You don’t need to be an artist to draw an effective garden plan. The sketch just needs to capture the location of doorways, a proposed path, a potential border, and which zones are needed for watering, pruning, and use. This is not a work that needs to be displayed to anyone. It’s a thinking tool, so that you don’t dig before you plan, plant before you plot, or cram too much into a small space.
Start with permanent elements of the site: the house, the wall or fence, the gate, steps, windows, existing trees, patios, the shed, any hardscape. Sketch the shape of these elements and just give them names. The patio is a rectangle. The fence is a line. The tree is a circle. Proportions don’t need to be perfect at this stage, but don’t get completely out of whack: a narrow path alongside the house should be narrower than a lawn.

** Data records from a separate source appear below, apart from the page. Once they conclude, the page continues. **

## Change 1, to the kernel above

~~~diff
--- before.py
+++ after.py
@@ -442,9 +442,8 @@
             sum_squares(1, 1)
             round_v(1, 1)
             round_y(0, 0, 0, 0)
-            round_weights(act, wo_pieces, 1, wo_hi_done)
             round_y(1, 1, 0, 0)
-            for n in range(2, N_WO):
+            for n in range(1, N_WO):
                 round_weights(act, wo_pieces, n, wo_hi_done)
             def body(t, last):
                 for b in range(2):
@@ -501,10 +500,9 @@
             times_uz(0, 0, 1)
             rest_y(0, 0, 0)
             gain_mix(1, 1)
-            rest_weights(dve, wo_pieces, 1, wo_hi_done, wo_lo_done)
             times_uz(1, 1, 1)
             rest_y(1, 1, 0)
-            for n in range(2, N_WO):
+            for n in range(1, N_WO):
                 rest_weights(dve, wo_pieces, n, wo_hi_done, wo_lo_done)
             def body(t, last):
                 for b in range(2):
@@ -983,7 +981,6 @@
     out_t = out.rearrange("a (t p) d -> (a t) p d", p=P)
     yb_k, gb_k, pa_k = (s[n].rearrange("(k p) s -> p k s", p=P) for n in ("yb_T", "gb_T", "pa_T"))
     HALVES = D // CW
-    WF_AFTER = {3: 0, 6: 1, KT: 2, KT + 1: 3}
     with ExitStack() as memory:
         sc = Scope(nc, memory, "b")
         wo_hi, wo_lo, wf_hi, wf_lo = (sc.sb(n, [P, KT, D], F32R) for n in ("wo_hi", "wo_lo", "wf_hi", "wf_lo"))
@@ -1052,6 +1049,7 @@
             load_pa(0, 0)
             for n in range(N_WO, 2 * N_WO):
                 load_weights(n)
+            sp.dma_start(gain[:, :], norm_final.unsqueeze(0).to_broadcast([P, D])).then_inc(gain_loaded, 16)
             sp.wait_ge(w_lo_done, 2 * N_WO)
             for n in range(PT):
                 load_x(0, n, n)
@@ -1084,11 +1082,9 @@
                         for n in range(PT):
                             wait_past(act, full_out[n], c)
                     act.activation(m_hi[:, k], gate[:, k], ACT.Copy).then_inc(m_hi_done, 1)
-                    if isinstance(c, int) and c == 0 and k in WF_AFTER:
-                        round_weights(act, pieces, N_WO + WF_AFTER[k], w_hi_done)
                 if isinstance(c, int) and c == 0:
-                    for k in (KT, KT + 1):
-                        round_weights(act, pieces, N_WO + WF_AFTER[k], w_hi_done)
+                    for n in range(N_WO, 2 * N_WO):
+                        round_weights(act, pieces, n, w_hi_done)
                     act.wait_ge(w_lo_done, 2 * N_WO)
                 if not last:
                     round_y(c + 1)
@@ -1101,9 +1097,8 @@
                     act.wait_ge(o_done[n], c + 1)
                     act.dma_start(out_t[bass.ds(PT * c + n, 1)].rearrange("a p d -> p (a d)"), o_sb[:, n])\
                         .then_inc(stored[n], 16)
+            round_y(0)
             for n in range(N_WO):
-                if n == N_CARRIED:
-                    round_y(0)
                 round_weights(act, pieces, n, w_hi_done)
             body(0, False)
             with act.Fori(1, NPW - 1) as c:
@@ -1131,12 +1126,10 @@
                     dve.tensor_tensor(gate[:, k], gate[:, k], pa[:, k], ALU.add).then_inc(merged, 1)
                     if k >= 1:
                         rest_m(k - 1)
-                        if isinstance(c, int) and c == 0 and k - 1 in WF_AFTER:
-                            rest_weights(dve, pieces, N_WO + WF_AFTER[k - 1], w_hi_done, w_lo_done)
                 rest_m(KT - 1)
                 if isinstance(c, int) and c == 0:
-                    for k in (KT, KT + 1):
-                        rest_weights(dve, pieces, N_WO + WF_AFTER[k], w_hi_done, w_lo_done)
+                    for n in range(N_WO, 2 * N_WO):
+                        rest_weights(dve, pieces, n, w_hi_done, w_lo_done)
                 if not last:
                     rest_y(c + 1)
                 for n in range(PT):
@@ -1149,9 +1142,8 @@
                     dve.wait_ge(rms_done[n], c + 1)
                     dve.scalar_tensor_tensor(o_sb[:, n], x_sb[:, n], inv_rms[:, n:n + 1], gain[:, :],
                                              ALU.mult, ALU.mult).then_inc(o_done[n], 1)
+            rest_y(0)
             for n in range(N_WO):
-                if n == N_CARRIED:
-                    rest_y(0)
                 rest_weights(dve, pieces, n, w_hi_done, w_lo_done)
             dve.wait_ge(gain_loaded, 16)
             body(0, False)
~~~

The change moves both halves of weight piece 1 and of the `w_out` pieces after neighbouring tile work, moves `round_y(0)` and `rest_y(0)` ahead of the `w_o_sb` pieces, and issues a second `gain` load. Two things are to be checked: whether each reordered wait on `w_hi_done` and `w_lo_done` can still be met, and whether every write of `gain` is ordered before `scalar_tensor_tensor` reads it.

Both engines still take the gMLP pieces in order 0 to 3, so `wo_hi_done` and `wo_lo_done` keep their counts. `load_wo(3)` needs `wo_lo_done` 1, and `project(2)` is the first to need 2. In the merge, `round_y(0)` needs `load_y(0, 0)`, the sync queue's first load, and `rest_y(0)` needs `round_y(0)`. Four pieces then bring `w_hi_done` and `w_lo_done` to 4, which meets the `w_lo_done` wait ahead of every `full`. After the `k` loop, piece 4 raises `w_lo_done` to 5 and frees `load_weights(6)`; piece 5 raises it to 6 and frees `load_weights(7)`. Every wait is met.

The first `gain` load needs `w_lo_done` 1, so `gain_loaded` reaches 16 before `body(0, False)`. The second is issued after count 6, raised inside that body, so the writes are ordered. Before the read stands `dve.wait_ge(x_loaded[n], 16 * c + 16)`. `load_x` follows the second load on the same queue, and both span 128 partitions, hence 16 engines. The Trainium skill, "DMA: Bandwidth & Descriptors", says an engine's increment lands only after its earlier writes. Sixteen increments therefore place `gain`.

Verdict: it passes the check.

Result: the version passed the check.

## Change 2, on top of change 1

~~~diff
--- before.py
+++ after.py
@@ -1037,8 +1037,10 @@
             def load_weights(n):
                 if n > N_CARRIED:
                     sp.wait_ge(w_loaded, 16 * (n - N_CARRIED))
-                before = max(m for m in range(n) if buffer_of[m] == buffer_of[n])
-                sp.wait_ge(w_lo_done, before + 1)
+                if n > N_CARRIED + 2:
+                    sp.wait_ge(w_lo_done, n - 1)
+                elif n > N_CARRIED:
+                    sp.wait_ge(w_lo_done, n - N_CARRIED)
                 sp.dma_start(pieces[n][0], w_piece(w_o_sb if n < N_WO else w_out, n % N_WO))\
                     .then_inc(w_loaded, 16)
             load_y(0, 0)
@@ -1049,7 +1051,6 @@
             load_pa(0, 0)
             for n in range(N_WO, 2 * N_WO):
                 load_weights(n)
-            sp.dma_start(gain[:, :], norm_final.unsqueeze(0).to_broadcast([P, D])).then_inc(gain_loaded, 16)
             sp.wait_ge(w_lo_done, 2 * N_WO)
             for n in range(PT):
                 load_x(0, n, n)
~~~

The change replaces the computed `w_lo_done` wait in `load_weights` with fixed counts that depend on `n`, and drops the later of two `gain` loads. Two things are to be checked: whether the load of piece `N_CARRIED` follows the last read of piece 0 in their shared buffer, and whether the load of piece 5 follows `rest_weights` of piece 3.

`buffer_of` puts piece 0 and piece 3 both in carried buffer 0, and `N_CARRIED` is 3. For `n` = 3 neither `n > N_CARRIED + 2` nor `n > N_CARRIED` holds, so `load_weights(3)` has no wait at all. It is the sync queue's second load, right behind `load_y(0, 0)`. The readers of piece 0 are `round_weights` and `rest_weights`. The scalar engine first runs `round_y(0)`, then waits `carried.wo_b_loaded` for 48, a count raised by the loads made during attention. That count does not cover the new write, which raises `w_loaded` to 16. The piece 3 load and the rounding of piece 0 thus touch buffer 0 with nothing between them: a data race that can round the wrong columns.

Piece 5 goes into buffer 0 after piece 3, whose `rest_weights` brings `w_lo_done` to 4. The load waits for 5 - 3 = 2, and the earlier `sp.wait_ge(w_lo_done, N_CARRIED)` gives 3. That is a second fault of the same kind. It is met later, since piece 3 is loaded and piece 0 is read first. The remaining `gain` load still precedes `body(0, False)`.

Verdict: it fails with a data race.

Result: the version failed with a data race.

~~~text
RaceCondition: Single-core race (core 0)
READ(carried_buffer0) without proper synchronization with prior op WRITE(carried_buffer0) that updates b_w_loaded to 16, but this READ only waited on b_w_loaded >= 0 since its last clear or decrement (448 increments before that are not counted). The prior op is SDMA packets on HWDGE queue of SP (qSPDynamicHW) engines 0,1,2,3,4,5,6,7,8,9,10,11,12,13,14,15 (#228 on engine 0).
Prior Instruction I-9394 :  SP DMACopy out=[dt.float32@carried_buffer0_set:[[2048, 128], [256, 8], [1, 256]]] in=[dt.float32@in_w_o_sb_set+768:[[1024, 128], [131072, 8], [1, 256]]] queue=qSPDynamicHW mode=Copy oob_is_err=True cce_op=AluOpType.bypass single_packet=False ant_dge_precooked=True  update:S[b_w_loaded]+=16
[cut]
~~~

If you can, include some dimensions, however basic. Measure the length of the wall or fence, the width of the path, the depth of a planned bed, or the distance between the house door and a proposed bench. You’ll be amazed at how much better your planning is once you actually measure the site. Many amateurs skip this step because they think of measurements as “too technical.” Without measurements, your sketch can turn into a fantasy, with shrubs squeezed into tiny spaces and paths so tight that it’s hard to get through them.

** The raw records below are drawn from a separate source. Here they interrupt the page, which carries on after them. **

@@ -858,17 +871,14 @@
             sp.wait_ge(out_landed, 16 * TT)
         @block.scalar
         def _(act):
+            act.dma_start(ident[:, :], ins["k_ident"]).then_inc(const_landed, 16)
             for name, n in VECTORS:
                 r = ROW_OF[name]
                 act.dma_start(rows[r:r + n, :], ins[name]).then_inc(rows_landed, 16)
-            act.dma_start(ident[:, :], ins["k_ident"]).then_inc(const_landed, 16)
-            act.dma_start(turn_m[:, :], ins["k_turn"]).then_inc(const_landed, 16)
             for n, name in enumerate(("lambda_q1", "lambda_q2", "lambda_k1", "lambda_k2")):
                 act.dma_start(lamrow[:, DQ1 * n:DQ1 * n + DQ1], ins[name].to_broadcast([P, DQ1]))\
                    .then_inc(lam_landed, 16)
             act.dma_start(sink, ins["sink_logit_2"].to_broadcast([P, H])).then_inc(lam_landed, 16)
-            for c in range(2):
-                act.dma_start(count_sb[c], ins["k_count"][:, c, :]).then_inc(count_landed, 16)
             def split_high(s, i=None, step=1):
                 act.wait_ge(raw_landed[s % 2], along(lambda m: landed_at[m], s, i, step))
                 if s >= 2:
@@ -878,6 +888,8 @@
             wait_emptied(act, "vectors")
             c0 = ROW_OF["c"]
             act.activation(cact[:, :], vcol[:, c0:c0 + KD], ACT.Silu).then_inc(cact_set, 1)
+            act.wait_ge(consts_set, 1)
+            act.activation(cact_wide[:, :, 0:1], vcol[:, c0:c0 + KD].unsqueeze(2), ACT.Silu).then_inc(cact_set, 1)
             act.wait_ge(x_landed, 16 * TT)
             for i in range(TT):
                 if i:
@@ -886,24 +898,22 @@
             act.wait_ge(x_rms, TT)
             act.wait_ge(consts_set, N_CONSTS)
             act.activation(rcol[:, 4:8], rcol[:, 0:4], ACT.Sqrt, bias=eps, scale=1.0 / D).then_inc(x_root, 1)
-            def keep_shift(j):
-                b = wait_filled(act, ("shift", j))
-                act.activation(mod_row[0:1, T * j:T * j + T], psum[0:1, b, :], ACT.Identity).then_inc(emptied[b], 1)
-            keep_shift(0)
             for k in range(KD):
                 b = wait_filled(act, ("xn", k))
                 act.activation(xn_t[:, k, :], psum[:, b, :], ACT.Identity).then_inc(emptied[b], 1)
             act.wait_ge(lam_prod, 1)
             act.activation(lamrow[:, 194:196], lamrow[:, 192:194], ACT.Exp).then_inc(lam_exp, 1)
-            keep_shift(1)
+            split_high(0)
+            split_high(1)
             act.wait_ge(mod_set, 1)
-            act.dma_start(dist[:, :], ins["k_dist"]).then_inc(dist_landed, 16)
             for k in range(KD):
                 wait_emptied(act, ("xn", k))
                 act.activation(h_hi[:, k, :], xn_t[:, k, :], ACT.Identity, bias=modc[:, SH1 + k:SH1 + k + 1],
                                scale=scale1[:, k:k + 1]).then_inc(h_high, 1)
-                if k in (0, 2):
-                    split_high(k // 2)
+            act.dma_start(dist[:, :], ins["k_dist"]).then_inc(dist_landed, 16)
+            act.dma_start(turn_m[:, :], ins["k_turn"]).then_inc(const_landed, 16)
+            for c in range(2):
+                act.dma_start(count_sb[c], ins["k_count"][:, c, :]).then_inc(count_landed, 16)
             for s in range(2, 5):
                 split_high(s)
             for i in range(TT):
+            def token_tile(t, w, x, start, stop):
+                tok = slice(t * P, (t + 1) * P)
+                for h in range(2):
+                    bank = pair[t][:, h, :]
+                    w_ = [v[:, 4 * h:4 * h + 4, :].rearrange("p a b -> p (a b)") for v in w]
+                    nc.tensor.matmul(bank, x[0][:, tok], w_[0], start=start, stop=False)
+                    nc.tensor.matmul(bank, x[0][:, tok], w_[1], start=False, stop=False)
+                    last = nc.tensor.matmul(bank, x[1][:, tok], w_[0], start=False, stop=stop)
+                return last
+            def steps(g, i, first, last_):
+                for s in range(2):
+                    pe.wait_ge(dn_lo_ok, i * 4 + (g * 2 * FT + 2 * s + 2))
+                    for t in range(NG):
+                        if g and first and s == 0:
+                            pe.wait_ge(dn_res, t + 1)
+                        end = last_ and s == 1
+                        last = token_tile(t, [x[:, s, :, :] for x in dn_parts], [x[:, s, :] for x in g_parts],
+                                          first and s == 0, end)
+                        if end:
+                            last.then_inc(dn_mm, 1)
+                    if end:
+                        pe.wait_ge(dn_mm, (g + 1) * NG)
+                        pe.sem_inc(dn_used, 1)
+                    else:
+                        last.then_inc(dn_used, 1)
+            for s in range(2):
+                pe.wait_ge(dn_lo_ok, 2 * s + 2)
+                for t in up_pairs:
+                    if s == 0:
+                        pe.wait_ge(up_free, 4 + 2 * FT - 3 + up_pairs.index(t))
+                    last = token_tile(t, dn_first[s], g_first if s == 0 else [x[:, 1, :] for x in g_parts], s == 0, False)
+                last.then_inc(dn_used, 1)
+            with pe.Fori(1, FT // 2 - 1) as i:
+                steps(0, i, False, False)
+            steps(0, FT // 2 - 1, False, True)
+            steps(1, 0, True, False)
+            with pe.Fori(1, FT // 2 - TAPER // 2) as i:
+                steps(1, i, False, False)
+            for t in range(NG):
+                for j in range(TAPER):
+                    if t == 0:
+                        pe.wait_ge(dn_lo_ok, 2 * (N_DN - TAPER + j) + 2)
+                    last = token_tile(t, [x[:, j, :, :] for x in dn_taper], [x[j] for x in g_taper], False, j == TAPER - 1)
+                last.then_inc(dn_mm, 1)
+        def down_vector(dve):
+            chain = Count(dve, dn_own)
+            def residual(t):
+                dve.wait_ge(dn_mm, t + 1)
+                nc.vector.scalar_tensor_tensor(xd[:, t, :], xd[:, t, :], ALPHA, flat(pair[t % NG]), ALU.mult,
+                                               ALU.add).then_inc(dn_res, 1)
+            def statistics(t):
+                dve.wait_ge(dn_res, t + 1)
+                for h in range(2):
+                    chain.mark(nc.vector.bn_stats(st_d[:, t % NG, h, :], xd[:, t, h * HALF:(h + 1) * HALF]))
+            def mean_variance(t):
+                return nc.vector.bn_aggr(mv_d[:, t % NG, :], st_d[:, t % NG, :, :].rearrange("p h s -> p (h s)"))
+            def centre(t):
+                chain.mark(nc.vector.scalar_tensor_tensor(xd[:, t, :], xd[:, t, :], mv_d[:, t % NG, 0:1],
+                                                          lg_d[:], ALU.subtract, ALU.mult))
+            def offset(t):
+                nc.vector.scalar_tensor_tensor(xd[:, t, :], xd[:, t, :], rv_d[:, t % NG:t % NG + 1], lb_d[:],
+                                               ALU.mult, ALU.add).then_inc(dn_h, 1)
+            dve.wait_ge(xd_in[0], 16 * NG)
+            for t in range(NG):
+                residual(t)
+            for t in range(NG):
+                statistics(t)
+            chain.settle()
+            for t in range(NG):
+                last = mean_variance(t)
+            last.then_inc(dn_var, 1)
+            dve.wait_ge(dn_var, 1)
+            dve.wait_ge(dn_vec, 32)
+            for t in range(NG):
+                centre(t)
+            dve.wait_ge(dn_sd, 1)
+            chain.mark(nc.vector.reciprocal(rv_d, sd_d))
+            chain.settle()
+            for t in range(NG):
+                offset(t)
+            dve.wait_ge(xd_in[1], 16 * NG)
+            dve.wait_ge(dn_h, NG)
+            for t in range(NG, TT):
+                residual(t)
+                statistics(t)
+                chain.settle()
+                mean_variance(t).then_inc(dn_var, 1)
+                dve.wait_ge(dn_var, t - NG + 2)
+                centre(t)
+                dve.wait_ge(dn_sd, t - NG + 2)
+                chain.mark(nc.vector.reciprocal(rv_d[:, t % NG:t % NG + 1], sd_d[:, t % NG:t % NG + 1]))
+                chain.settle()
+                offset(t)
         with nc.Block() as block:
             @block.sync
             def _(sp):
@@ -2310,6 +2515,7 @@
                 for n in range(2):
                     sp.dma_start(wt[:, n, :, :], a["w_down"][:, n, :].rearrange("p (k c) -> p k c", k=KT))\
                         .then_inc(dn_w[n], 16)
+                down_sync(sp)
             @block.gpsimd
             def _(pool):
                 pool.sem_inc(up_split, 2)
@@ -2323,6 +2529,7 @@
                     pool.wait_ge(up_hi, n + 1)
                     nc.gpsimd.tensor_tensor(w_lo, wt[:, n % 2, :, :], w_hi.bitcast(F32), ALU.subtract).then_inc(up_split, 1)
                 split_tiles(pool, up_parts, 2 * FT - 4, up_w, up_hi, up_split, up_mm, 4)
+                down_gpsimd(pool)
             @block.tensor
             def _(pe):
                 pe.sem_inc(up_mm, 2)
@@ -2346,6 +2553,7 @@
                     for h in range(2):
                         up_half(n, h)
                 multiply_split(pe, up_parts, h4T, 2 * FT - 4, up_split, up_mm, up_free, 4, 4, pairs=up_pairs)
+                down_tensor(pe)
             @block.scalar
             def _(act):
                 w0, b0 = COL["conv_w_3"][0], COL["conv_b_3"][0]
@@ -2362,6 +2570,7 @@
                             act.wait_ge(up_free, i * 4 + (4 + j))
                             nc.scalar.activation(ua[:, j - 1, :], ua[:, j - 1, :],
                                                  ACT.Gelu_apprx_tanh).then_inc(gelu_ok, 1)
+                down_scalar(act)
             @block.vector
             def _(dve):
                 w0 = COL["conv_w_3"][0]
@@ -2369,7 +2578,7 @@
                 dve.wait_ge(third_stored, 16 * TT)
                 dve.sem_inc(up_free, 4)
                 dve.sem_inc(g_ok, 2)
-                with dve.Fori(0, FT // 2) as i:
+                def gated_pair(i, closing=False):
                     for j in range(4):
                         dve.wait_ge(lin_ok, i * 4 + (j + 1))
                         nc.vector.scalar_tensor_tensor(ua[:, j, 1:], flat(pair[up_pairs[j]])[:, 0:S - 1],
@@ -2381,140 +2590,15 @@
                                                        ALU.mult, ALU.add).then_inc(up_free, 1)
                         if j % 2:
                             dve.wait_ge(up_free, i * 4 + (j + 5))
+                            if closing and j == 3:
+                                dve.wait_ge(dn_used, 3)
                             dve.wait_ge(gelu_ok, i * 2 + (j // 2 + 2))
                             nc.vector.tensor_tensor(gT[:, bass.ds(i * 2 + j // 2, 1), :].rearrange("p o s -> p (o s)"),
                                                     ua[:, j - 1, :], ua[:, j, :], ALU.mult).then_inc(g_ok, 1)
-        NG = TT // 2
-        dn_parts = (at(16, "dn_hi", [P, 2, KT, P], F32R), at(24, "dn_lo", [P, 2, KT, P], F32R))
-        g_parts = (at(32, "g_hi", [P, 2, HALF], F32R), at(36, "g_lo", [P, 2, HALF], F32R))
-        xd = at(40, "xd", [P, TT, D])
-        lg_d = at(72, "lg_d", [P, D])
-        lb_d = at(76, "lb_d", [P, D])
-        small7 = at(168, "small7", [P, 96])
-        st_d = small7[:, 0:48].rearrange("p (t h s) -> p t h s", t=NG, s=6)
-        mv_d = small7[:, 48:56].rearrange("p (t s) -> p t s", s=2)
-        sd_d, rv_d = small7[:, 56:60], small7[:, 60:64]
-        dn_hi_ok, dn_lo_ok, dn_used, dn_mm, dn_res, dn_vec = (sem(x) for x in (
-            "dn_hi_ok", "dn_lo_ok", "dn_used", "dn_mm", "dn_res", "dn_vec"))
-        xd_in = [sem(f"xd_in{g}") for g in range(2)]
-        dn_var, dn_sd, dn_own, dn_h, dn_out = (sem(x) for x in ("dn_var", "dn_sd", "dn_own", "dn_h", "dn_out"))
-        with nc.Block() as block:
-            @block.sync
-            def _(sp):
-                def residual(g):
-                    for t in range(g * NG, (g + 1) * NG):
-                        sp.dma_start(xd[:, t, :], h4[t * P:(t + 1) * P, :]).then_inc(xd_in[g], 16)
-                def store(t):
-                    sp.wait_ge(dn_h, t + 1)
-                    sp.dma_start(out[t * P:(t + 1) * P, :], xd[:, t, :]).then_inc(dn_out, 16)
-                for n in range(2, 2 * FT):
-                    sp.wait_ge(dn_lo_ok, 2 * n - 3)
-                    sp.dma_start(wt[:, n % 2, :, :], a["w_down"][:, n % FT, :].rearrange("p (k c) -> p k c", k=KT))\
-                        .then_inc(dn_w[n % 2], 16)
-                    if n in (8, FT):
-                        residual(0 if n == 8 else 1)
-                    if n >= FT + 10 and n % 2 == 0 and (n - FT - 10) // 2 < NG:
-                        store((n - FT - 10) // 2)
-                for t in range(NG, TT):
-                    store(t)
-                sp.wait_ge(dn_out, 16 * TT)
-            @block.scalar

After the permanent features are down, make a few copies, or place tracing paper over your first plan and do it again. Try out a meandering path. Or a straighter route. Make another copy with a larger planting bed and smaller lawn. Move the seating group, place the focal point elsewhere, widen the bed, and so on. It’s a whole lot simpler to make changes to a plan on paper than in the landscape. And you’ll soon see if your plan feels peaceful, or gets busy as soon as you add a path, bed, container, and plantings.
Plant markings don’t have to be detailed either. Instead of drawing individual leaves or flower heads, you can use circles, ovals, or loose clusters to indicate groups of plants. Make shrubs big circles, smaller for perennials, and flat shapes for groundcover or ornamental grasses. Allow plenty of “white space” between symbols to leave room for the mature plants and working room for the maintenance. Don’t have all the symbols touching, or it will be really hard when you go to plant the garden. On your plan, white space may equal working space.
Try following a path of movement around the plan with your finger. From the door to the gate. From the seating area to where you store your hose. From the pathway to the border where the plants will need pruning. See what areas may be obstructed, or hard to get at. Look at views from the windows and seating. Do they all have a focus? Should there be something visible? Should your shrubs or trees block those sights? Is your plan going to make the garden too difficult to clean, water, and transport your tools?
You’re done with your garden plan when it helps you figure out your next step, not when it looks nice. You’ll likely end up with crossed-out beds, arrows, and several drafts of the same plan for your small yard. That’s okay. A simple garden plan gives you a chance to work out the scale, the space, and the movement before you turn a paper plan into a physical garden. The plan is worth keeping around when you’re comparing plant tags, thinking about paths, and so on. The best sketch is one that keeps the physical space before you.